WHAT TO DO | Check each line of the data for "leaves" and select those that have it.
:: DATA EXCERPTS ::
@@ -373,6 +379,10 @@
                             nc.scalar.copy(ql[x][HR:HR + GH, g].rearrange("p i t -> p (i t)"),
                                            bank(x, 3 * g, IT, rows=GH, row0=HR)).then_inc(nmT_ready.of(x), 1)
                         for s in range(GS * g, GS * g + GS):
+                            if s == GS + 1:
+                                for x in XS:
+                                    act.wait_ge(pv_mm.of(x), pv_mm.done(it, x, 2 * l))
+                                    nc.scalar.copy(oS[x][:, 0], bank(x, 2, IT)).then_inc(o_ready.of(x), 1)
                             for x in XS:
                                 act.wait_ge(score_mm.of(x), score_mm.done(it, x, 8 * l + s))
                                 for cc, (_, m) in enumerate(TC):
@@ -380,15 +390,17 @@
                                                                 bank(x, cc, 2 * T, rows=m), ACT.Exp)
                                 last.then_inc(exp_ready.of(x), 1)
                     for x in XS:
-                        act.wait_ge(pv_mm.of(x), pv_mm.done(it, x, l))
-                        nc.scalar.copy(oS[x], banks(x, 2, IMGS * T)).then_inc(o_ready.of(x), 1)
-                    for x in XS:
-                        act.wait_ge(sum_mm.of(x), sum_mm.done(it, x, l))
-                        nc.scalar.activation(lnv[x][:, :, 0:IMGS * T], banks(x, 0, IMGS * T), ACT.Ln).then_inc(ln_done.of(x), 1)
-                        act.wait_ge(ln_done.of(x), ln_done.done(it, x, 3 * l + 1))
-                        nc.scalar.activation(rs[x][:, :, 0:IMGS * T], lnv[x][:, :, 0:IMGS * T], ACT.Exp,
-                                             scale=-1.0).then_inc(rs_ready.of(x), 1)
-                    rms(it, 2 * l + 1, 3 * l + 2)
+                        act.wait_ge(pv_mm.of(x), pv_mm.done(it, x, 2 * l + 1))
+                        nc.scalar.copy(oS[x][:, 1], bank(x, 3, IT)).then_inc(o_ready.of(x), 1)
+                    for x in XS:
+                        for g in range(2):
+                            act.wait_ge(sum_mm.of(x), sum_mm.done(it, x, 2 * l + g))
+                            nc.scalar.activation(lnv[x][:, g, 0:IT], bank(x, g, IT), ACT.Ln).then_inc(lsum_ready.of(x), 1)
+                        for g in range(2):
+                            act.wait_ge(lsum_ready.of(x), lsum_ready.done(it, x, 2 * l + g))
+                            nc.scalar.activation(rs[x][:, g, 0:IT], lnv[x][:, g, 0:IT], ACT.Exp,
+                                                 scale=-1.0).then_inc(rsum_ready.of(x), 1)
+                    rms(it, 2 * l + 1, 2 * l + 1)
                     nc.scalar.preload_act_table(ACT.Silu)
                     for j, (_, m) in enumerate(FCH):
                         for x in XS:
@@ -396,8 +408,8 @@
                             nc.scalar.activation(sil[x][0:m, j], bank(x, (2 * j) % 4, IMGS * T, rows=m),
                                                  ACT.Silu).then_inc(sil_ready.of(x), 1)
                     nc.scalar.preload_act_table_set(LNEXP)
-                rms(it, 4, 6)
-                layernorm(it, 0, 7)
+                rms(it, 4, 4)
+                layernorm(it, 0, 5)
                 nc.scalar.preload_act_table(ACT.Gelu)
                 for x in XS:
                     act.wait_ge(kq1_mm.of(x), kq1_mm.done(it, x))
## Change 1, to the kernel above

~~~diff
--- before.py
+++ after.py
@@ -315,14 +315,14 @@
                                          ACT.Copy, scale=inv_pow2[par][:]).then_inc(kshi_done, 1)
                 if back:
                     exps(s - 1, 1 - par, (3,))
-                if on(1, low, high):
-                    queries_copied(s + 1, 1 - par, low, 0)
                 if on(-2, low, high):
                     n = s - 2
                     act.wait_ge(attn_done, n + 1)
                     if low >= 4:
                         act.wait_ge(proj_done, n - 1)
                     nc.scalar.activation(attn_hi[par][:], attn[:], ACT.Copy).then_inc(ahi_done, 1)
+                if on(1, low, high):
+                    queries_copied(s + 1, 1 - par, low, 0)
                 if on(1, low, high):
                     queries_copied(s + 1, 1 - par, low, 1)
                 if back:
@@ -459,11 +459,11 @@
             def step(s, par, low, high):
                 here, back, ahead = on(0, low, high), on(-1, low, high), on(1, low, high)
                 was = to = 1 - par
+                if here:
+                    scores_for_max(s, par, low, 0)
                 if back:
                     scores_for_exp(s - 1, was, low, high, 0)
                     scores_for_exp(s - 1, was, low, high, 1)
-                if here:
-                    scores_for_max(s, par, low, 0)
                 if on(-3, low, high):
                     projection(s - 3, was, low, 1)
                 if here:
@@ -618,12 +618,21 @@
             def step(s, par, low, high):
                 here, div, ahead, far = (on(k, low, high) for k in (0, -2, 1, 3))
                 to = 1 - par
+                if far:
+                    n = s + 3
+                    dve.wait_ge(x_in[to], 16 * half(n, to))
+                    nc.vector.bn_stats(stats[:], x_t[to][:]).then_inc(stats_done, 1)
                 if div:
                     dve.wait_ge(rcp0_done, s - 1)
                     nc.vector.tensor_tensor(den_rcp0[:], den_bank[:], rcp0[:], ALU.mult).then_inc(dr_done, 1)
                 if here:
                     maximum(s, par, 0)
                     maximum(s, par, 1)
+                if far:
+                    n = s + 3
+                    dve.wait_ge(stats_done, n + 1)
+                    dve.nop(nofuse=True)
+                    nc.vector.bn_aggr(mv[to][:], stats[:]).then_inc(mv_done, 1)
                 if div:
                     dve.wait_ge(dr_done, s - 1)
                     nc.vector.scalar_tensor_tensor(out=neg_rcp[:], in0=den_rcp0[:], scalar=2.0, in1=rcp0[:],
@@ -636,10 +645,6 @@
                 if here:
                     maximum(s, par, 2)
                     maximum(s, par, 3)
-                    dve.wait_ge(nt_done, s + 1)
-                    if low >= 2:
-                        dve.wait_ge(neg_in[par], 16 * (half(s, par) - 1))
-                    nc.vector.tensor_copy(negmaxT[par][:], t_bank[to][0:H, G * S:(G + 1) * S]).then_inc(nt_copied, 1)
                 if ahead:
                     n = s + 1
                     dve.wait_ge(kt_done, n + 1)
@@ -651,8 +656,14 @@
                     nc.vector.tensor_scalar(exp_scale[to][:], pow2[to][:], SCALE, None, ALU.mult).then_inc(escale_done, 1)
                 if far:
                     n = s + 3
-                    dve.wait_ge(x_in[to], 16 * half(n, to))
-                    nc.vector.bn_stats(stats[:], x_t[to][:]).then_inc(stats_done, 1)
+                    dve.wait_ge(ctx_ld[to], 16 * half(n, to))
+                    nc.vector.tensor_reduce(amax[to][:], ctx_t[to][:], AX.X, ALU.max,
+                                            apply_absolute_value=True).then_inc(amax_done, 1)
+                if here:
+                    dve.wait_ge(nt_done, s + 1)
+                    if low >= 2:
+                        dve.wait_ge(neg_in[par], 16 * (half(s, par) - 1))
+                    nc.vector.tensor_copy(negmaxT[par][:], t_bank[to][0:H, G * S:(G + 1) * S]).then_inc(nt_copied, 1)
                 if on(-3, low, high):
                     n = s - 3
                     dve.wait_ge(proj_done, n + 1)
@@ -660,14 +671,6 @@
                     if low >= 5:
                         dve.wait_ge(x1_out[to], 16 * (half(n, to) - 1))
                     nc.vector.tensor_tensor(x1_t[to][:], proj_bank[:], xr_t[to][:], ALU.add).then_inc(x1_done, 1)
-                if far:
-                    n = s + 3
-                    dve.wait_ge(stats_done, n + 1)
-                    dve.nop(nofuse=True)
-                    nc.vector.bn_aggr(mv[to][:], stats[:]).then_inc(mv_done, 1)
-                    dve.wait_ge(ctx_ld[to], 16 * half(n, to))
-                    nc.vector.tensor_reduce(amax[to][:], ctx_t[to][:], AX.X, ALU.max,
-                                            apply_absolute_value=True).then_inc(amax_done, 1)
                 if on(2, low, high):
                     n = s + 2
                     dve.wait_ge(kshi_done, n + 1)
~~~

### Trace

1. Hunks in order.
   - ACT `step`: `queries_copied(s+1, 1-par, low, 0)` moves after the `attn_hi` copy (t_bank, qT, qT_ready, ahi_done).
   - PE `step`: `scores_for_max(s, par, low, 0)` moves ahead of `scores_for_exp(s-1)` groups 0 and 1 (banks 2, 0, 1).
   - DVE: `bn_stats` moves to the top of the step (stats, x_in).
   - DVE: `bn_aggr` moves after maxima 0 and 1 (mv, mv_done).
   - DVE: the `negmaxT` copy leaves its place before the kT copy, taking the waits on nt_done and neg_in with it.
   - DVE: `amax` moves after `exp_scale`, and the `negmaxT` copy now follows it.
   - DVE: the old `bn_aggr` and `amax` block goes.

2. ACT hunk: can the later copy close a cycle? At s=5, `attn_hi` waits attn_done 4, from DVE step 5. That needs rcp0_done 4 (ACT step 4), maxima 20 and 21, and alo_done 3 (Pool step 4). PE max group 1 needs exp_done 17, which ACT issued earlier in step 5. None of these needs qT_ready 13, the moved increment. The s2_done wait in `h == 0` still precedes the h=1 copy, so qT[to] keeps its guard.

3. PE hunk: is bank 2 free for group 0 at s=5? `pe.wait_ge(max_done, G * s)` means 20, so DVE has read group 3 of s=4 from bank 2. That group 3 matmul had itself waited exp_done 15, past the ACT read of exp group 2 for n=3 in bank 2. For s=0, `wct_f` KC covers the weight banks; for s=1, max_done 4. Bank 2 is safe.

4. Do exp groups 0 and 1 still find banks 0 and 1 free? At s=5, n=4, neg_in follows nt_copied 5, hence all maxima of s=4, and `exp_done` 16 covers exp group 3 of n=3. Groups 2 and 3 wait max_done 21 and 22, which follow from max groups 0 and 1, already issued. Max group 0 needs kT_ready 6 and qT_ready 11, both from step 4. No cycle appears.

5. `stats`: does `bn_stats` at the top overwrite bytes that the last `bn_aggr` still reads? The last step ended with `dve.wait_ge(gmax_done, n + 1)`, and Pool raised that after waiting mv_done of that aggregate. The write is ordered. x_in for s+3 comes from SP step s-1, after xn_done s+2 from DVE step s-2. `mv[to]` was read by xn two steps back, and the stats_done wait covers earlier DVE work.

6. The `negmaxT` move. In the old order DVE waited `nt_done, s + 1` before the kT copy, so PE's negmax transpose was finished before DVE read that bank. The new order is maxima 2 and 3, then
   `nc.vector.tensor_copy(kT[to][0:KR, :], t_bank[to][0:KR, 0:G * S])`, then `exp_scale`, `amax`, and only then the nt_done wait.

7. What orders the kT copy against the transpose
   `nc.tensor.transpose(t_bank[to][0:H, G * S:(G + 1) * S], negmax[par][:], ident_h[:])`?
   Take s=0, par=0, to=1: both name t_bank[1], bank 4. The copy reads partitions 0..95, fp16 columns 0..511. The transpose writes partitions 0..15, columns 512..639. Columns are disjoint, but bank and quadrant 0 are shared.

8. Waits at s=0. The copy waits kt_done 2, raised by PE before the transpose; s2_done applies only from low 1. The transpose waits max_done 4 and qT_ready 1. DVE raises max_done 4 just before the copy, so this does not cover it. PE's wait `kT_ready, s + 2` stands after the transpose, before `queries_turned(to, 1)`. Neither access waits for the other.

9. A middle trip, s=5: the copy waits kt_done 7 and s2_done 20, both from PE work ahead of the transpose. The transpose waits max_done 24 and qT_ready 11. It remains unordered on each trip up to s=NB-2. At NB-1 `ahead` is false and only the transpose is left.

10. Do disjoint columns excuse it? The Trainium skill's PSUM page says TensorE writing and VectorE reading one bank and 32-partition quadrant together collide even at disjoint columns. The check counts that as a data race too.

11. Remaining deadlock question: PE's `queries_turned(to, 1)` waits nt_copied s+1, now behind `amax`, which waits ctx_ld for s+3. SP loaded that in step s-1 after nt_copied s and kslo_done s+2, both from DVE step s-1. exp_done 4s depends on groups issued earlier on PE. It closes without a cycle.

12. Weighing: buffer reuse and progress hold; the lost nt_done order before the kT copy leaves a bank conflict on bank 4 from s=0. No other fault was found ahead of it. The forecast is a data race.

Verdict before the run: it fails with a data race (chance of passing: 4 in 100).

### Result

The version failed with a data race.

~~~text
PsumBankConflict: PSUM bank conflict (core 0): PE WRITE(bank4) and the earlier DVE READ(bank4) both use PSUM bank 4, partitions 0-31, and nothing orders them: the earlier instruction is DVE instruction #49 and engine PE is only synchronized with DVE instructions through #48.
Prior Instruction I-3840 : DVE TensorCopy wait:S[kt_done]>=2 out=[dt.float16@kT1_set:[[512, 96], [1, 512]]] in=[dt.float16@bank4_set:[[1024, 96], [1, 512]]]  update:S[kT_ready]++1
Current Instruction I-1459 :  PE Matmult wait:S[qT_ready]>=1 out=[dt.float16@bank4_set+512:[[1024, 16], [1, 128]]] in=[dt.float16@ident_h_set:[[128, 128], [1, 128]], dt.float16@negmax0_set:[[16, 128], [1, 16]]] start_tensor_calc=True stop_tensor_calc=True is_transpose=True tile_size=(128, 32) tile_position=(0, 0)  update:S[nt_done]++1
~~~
:::
:: DATA EXCERPTS ::
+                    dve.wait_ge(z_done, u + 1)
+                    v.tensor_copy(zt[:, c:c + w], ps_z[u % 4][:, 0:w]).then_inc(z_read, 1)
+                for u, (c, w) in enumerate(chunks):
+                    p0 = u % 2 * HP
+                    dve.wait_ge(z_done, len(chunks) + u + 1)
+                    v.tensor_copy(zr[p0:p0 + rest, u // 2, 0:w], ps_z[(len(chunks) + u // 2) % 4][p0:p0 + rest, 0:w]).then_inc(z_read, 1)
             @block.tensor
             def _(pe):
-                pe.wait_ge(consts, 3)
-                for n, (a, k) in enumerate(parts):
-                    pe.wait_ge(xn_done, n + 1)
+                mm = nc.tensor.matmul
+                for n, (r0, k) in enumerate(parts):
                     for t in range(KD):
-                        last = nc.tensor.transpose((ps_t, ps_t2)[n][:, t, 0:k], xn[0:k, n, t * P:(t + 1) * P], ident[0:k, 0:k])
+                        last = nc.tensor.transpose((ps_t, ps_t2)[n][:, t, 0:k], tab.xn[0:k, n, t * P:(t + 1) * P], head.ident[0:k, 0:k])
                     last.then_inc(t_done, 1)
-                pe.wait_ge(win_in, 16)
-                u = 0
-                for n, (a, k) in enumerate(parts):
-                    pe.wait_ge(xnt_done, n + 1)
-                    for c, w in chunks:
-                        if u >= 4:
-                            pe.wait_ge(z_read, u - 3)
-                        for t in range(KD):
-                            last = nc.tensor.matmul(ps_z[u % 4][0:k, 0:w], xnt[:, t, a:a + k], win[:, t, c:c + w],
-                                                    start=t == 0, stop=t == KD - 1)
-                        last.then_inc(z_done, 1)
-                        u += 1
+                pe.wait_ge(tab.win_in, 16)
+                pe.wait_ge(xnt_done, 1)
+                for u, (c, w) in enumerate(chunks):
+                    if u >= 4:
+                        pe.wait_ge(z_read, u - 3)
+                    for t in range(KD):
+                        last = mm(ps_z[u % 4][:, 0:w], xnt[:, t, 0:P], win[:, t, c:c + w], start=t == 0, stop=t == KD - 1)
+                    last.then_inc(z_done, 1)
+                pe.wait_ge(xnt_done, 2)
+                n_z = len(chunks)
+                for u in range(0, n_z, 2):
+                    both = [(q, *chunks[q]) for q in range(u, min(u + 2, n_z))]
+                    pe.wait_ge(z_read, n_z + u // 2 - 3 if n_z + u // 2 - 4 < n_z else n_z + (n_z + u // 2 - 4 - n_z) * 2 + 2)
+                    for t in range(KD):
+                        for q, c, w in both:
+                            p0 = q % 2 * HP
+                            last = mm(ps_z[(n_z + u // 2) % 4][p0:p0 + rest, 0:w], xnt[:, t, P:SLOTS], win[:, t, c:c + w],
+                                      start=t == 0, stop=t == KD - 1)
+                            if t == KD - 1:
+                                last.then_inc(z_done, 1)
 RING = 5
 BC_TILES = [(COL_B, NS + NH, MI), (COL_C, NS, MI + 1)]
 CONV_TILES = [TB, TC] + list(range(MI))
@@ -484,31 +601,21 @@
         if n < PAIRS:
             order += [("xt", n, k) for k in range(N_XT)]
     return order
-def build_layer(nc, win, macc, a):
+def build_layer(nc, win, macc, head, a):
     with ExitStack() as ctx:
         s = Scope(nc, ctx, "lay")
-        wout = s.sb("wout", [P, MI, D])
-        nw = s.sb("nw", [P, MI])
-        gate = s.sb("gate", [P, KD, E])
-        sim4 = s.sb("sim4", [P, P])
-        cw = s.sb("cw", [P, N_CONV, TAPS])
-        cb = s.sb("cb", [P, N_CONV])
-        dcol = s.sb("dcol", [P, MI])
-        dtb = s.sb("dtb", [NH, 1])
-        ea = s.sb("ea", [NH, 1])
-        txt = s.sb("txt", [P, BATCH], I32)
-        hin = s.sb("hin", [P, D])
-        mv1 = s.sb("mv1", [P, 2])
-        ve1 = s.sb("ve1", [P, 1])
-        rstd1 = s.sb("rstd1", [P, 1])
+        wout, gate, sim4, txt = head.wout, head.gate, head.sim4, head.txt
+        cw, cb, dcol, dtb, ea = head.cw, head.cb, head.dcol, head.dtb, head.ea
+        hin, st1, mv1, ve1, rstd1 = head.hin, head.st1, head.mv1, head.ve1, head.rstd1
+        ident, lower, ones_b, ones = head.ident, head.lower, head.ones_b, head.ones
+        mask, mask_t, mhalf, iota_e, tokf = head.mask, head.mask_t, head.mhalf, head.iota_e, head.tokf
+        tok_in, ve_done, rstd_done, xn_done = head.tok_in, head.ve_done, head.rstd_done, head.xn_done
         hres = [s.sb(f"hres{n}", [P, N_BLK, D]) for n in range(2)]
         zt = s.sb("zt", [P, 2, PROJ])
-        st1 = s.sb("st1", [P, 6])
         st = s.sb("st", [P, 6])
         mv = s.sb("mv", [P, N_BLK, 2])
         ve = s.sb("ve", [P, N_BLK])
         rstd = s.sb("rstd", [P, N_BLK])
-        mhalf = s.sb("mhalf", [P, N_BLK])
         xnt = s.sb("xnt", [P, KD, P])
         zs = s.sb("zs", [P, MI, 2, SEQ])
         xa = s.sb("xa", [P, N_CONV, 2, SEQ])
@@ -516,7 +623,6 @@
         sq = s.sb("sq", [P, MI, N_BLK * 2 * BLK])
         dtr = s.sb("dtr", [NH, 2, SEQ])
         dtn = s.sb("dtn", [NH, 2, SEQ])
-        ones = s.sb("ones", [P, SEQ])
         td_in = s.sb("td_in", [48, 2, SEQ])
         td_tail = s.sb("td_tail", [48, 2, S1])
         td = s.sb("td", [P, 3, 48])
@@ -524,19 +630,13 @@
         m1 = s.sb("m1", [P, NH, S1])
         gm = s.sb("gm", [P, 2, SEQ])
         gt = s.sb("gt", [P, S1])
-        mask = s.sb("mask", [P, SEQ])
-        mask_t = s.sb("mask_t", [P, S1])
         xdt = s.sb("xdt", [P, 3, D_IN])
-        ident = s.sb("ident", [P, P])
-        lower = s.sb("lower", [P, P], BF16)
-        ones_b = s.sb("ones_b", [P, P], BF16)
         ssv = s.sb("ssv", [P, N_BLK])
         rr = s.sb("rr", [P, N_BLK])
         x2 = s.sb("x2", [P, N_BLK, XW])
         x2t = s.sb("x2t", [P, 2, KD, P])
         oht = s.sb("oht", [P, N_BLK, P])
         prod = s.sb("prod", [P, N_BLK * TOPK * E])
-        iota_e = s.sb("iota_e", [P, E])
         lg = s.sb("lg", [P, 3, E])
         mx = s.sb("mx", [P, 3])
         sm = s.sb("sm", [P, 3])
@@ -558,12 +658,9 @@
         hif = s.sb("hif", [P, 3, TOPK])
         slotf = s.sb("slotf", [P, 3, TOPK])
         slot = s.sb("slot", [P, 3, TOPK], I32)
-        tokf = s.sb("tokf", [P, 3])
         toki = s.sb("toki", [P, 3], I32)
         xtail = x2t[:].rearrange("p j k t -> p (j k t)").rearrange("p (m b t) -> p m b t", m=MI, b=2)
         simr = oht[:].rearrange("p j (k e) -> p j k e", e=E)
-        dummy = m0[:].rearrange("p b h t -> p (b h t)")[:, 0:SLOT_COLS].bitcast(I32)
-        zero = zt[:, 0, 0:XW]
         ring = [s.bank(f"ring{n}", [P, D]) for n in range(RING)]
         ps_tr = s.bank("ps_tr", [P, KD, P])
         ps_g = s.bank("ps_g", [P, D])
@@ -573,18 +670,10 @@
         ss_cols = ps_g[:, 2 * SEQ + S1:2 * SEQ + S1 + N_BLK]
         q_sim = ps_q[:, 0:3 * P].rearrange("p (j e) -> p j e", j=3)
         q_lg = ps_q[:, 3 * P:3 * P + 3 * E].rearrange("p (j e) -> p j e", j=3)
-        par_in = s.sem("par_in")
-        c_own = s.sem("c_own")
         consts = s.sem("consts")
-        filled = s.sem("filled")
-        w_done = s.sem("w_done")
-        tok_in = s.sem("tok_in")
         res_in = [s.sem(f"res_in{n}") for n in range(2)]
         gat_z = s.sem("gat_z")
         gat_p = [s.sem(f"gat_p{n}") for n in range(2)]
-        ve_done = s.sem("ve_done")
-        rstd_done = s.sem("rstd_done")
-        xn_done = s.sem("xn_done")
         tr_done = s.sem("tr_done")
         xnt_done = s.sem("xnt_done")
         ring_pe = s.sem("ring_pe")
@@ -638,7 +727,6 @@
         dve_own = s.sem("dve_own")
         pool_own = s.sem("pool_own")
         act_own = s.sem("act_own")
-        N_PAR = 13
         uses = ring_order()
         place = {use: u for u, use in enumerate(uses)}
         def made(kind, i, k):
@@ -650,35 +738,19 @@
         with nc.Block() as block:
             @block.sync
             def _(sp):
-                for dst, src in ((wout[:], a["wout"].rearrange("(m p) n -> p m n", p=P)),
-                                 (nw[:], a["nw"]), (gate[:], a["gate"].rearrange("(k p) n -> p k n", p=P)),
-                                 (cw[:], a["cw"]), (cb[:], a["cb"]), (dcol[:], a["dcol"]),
:::
SOLUTION TO THE PROBLEM |
   - DVE: the `negmaxT` copy leaves its place before the kT copy, taking the waits on nt_done and neg_in with it.
12. Weighing: buffer reuse and progress hold; the lost nt_done order before the kT copy leaves a bank conflict on bank 4 from s=0. No other fault was found ahead of it. The forecast is a data race.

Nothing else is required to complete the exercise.